Single by Luke Bryan

from the album Kill the Lights
- Released: August 4, 2015
- Recorded: 2015
- Genre: Country
- Length: 4:01
- Label: Capitol Nashville
- Songwriters: Luke Bryan; Jon Nite; Ross Copperman;
- Producers: Jeff Stevens; Jody Stevens;

Luke Bryan singles chronology
| "Kick the Dust Up" (2015) | "Strip It Down" (2015) | "Home Alone Tonight" (2015) |

= Strip It Down =

"Strip It Down" is a song co-written and recorded by American country music artist Luke Bryan. It was first released to digital retailers as the first promotional single from his fifth studio album, Kill the Lights (2015), on July 17, 2015 and was released to radio on August 4, 2015 as the album's second official single. The song was written by Bryan, Jon Nite and Ross Copperman, and produced by Jeff and Jody Stevens.

==Critical reception==
Leeann Ward, reviewing the song for Country Universe, gave the song a D+ grade, saying that it "is just another in a long string of his own singles that has been stripped of any country elements.

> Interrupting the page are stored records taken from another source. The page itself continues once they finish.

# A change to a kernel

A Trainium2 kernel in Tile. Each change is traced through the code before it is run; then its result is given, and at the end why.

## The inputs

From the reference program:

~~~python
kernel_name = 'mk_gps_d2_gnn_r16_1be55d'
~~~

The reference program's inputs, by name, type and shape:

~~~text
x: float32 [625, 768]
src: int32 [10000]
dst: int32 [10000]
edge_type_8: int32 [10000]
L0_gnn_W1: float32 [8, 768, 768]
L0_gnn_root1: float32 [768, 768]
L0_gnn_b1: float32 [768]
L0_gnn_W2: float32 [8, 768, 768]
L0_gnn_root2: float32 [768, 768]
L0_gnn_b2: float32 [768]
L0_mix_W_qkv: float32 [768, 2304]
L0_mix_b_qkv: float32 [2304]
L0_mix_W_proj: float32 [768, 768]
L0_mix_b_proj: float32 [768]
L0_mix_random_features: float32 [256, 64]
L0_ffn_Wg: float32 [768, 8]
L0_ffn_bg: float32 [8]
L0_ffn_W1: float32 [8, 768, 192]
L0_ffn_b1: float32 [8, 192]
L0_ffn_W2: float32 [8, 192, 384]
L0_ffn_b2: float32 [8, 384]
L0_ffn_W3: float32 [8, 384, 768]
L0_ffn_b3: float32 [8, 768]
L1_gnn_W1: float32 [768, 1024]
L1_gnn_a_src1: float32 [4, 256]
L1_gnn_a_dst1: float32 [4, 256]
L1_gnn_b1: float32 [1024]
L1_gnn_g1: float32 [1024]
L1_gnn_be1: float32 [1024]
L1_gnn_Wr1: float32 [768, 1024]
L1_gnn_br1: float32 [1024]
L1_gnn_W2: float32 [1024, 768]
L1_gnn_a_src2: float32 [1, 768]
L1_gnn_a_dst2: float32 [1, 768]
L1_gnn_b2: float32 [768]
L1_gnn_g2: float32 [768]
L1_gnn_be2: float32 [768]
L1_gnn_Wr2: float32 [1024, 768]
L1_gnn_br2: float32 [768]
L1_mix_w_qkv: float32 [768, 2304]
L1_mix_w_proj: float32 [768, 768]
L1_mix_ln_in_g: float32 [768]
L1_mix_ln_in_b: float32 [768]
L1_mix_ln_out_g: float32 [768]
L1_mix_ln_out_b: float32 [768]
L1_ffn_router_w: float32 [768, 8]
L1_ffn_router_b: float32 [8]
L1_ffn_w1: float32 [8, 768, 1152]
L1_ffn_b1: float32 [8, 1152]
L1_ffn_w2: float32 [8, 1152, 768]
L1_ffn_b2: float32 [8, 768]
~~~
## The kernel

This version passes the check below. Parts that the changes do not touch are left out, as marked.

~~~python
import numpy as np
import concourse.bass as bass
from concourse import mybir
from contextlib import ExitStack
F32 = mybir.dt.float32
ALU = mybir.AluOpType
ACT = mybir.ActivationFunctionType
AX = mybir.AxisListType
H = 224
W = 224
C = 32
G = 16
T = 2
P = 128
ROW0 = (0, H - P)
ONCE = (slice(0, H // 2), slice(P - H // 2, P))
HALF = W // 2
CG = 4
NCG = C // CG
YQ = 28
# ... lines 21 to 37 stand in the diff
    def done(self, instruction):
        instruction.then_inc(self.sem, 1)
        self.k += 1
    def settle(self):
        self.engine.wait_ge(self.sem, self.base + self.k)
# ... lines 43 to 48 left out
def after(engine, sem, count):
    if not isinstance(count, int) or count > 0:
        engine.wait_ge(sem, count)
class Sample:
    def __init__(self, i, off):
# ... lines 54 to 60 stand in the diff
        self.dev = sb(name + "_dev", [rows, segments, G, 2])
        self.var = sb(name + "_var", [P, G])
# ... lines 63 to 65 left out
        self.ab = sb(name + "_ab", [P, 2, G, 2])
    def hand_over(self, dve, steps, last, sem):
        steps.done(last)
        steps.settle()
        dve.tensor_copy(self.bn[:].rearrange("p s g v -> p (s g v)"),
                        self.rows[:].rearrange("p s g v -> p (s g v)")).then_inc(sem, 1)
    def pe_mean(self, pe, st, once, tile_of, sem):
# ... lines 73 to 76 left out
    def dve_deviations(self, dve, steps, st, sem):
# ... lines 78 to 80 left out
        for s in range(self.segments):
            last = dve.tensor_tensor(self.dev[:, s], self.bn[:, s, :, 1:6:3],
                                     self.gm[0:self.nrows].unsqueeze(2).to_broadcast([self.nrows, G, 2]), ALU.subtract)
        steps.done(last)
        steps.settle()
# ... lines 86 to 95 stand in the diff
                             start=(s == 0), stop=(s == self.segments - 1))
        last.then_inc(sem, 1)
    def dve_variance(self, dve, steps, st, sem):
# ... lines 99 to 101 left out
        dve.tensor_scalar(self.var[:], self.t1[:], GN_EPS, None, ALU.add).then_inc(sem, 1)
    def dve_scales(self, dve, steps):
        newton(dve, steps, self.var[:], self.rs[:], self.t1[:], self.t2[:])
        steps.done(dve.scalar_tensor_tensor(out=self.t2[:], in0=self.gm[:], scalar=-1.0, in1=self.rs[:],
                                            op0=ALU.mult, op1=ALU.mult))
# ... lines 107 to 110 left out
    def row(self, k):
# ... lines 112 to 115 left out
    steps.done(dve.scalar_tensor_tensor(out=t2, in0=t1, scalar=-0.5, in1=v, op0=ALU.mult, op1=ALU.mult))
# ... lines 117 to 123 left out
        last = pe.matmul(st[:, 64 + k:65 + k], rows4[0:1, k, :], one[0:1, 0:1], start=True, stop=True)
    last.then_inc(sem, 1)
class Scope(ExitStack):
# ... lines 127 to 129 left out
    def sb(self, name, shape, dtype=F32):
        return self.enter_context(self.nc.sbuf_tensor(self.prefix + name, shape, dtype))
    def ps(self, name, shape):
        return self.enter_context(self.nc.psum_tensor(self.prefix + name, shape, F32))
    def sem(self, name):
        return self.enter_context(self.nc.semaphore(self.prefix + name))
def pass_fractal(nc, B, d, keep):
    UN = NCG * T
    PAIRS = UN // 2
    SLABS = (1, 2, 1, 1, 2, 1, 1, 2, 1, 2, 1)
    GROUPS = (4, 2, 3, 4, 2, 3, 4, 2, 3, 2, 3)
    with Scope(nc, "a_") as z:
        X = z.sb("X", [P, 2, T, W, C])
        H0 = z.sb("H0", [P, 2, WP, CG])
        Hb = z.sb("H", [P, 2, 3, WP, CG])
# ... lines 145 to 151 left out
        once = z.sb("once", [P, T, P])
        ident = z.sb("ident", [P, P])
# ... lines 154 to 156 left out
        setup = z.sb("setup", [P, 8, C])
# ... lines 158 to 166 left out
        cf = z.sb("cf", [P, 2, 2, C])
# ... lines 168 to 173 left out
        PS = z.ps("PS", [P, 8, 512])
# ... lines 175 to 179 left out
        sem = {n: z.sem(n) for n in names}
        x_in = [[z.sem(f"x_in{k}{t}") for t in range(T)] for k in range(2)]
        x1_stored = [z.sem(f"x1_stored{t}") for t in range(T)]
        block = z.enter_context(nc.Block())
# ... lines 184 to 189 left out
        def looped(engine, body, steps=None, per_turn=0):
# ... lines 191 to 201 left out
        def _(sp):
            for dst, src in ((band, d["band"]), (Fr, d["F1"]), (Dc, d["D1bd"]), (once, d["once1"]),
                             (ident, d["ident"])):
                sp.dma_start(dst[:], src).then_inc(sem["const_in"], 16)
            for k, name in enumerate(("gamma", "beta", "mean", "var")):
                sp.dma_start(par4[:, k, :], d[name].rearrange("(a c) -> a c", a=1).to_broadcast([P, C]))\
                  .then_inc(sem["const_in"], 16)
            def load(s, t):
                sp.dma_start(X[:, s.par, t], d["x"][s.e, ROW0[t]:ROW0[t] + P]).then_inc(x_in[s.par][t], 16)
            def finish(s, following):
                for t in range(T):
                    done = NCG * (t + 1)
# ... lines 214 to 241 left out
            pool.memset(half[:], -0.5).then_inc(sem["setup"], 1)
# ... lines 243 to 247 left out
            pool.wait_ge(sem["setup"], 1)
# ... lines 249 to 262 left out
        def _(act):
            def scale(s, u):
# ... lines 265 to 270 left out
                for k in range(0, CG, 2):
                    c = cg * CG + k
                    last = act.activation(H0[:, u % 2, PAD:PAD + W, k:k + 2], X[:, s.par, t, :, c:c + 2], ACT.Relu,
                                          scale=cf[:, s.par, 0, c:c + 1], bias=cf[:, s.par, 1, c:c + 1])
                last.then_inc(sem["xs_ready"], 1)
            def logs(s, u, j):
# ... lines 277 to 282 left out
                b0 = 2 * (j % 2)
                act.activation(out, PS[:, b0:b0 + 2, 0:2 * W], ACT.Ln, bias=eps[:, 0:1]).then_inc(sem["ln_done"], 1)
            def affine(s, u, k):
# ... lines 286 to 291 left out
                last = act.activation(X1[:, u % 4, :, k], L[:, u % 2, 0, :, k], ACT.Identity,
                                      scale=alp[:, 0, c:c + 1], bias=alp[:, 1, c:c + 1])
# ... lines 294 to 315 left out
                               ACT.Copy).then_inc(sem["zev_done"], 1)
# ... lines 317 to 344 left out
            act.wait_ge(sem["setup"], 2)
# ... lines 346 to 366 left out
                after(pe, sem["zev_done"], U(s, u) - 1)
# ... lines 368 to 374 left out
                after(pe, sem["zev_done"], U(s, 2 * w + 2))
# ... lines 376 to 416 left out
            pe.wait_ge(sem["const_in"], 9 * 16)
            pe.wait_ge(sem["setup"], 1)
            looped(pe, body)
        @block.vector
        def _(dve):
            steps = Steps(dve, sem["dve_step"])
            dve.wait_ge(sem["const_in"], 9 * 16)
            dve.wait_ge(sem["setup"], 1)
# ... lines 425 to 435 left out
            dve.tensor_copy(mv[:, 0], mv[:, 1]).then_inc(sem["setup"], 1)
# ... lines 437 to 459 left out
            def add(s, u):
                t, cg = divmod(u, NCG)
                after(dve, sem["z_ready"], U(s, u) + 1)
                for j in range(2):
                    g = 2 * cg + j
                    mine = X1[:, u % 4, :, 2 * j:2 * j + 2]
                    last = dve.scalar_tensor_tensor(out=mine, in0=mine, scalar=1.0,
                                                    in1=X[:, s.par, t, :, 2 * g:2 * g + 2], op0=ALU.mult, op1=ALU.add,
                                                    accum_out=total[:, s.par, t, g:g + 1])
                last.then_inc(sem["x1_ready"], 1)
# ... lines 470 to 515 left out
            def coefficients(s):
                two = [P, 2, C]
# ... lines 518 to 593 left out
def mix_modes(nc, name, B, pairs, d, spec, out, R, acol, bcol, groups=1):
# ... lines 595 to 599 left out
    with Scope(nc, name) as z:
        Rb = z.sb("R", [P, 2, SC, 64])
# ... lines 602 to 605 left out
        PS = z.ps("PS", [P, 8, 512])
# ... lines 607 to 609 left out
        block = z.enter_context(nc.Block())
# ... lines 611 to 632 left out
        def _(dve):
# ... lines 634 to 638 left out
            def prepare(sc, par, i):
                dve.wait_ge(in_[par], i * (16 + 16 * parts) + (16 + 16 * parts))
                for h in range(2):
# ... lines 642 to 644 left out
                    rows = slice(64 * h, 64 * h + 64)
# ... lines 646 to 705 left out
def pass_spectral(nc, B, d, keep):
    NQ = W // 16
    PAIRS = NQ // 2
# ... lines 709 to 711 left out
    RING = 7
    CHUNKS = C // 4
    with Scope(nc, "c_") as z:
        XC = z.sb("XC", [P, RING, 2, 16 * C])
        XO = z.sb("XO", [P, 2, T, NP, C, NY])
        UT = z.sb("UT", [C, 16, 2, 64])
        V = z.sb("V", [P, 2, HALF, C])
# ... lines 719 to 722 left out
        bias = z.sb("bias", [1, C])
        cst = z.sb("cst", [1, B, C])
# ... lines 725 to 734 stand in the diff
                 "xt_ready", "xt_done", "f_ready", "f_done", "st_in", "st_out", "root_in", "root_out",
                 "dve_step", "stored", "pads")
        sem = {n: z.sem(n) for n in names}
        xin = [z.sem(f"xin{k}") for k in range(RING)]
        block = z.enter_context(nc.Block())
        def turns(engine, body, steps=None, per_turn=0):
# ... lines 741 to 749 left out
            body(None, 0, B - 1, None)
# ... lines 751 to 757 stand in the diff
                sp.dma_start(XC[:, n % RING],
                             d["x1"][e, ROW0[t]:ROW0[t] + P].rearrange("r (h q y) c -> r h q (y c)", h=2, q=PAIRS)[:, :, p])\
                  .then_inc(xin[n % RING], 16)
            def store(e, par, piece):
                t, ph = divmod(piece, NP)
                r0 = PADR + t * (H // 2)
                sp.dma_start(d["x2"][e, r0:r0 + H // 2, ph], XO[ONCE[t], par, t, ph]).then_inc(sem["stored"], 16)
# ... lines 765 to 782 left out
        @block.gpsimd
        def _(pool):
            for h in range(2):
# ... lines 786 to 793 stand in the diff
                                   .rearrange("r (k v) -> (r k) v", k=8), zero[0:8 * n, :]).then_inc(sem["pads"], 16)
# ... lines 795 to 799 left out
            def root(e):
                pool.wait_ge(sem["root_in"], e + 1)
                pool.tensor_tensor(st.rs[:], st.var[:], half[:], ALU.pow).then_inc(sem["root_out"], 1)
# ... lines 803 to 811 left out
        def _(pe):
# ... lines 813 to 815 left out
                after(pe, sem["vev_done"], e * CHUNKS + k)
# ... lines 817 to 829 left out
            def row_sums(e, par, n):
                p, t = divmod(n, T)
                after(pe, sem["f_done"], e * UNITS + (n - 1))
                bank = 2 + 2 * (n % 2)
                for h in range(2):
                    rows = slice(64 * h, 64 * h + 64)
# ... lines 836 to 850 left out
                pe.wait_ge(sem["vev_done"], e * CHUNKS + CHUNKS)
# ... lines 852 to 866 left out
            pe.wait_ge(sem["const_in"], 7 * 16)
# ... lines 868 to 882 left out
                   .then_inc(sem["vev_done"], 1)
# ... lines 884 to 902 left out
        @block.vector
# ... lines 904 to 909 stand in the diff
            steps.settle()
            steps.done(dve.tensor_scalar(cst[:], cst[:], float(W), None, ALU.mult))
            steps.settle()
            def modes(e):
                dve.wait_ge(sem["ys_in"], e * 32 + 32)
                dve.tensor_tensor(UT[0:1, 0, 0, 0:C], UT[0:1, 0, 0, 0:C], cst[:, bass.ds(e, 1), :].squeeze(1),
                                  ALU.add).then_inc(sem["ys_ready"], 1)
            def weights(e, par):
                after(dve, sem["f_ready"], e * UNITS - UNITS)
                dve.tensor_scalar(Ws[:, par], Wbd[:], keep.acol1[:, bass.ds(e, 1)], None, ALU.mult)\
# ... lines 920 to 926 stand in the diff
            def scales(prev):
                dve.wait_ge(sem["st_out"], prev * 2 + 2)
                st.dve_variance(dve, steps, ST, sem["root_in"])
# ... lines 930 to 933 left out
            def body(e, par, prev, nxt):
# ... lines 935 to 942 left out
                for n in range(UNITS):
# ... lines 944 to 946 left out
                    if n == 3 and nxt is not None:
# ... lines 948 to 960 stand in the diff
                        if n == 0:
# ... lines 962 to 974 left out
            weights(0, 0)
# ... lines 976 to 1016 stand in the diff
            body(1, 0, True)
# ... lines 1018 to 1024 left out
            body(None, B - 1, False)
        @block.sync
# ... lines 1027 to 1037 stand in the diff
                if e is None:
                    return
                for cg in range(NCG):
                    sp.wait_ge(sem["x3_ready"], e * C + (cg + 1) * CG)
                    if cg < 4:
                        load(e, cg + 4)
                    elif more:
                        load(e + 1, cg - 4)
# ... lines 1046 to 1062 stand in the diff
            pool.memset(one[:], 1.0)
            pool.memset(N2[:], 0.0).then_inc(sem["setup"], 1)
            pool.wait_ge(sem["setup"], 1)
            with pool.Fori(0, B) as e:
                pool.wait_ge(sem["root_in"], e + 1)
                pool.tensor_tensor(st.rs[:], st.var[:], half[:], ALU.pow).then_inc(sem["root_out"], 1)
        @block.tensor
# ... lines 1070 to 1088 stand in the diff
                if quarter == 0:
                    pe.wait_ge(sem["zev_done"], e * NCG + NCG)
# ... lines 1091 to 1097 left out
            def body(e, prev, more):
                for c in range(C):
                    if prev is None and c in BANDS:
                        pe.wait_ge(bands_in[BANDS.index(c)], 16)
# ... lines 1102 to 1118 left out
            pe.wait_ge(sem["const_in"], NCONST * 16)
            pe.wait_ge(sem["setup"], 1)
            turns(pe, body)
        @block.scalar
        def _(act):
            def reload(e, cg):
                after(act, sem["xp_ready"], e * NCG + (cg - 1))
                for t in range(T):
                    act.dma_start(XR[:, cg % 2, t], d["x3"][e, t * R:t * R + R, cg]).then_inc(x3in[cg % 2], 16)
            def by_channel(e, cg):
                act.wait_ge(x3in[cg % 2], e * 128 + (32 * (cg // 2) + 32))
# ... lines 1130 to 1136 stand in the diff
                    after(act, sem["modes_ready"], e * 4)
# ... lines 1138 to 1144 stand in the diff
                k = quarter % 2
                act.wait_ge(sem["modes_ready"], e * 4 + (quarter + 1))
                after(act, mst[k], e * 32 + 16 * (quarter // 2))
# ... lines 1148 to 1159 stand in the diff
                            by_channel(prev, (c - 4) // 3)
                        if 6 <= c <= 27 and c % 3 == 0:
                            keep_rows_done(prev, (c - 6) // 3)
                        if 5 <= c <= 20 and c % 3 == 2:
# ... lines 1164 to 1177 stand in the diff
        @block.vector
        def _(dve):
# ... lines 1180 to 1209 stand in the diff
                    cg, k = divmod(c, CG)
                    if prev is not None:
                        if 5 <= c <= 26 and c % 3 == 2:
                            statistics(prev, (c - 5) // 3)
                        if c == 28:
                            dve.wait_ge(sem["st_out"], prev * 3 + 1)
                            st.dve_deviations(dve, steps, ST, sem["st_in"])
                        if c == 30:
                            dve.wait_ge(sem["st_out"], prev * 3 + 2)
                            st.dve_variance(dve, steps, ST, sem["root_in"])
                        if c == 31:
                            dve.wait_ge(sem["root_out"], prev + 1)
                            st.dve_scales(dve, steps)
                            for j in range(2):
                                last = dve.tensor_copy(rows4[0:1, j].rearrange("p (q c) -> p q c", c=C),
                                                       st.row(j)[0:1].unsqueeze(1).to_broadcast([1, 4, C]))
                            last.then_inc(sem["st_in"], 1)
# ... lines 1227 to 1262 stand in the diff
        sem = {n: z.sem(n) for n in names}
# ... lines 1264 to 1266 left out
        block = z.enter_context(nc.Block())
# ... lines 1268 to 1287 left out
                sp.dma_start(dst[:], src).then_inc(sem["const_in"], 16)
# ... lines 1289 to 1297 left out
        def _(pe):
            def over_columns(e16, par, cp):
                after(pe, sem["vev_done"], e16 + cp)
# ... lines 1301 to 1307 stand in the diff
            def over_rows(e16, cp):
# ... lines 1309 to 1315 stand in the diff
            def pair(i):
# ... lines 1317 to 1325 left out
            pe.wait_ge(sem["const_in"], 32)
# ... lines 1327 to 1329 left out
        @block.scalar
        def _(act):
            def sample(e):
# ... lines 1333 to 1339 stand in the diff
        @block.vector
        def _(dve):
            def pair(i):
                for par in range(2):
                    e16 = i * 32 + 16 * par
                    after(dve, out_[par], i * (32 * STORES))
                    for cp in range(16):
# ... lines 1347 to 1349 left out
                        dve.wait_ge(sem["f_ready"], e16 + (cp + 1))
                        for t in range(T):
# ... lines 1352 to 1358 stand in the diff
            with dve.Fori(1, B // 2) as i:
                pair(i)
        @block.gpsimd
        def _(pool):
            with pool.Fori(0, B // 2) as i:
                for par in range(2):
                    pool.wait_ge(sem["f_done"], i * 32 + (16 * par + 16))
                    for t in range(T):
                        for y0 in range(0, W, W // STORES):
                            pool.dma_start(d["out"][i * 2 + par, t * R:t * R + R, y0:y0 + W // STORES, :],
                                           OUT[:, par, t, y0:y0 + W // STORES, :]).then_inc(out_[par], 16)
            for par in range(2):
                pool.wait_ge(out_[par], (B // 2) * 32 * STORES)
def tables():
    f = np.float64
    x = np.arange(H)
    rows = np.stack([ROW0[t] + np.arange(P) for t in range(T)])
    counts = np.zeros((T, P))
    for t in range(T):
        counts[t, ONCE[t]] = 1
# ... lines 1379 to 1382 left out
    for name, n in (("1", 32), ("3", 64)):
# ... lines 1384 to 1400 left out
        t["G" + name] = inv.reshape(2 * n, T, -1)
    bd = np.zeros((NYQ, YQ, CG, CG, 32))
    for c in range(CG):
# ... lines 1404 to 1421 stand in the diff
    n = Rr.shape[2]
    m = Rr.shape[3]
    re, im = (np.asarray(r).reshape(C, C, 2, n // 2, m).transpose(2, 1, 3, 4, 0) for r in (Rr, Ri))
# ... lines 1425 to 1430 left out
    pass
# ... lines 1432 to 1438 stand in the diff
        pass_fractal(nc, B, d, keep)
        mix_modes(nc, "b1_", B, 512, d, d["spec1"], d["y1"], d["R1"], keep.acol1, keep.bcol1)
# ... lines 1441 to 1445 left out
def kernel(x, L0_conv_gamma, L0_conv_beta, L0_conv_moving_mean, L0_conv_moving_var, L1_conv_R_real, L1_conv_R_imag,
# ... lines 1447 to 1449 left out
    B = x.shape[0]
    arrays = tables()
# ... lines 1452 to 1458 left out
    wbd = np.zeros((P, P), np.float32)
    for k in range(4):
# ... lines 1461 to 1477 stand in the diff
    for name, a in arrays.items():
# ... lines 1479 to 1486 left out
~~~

The only aspects of the song that keep it from being a straight up pop single is its arbitrary reference to cowboy boots and that Bryan’s interesting but thin voice has more nasal than a typical pop singer’s voice."

Website Taste of Country was more favorable, saying, "'Kick the Dust Up' was a new take on a well-tested sound for Bryan. More of the same from this new album would have signaled a career on a plateau. 'Strip It Down' ensures this two-time Entertainer of the Year’s career remains on the rise."

==Commercial performance==
Based on pre-order downloads for Kill The Lights in advance of the album's release, the song debuted at number 19 on the Hot Country Songs chart, number 81 on the Billboard Hot 100 chart, and at number 5 on the Country Digital Songs chart, selling 44,000 copies. The song has sold 779,000 copies in the US as of February 2016. It was certified four-times Platinum by the RIAA in February 2025, indicating US sales of over 4,000,000.

==Music video==
A lyric video for the song was uploaded to Bryan's Vevo account on July 17, 2015 in conjunction with the song's digital debut. The music video was directed by Shaun Silva and premiered in October 2015.

The lyric video features various couples making love with each other on a smoky grey background as the lyrics appear on the screen in black (and white) blood-like writing.

The music video begins as a city man and a farmer, by phone, agree to meet up. At a gas station, both men trade keys for their vehicles, a luxury sedan and a pickup truck, and set off in opposite directions. Meanwhile, two women, Abbi and Malone, come home to find letters and shoes. After reading the letters, both women dress up, Malone dressing up in jeans and wearing her boots, while Abbi dons a dress and begins wearing her tip toe shoes. After both men pick up the women, both couples enjoy their romantic evening, the version of it depending on the setting.

==Chart performance==

===Weekly charts===

| Chart (2015–2016) | Peak position |
|---|---|
| Canada (Canadian Hot 100) | 48 |
| Canada Country (Billboard) | 1 |
| US Billboard Hot 100 | 30 |
| US Hot Country Songs (Billboard) | 1 |
| US Country Airplay (Billboard) | 1 |

===Year-end charts===

| Chart (2015) | Position |
|---|---|
| US Country Airplay (Billboard) | 51 |
| US Hot Country Songs (Billboard) | 12 |
| Chart (2016) | Position |
| US Hot Country Songs (Billboard) | 79 |

===Certifications===

| Region | Certification | Certified units/sales |
| Canada (Music Canada) | Gold | 40,000^{*} |
| United States (RIAA) | 4× Platinum | 4,000,000^{‡} |
^{*} Sales figures based on certification alone. ^{‡} Sales+streaming figures based on certification alone.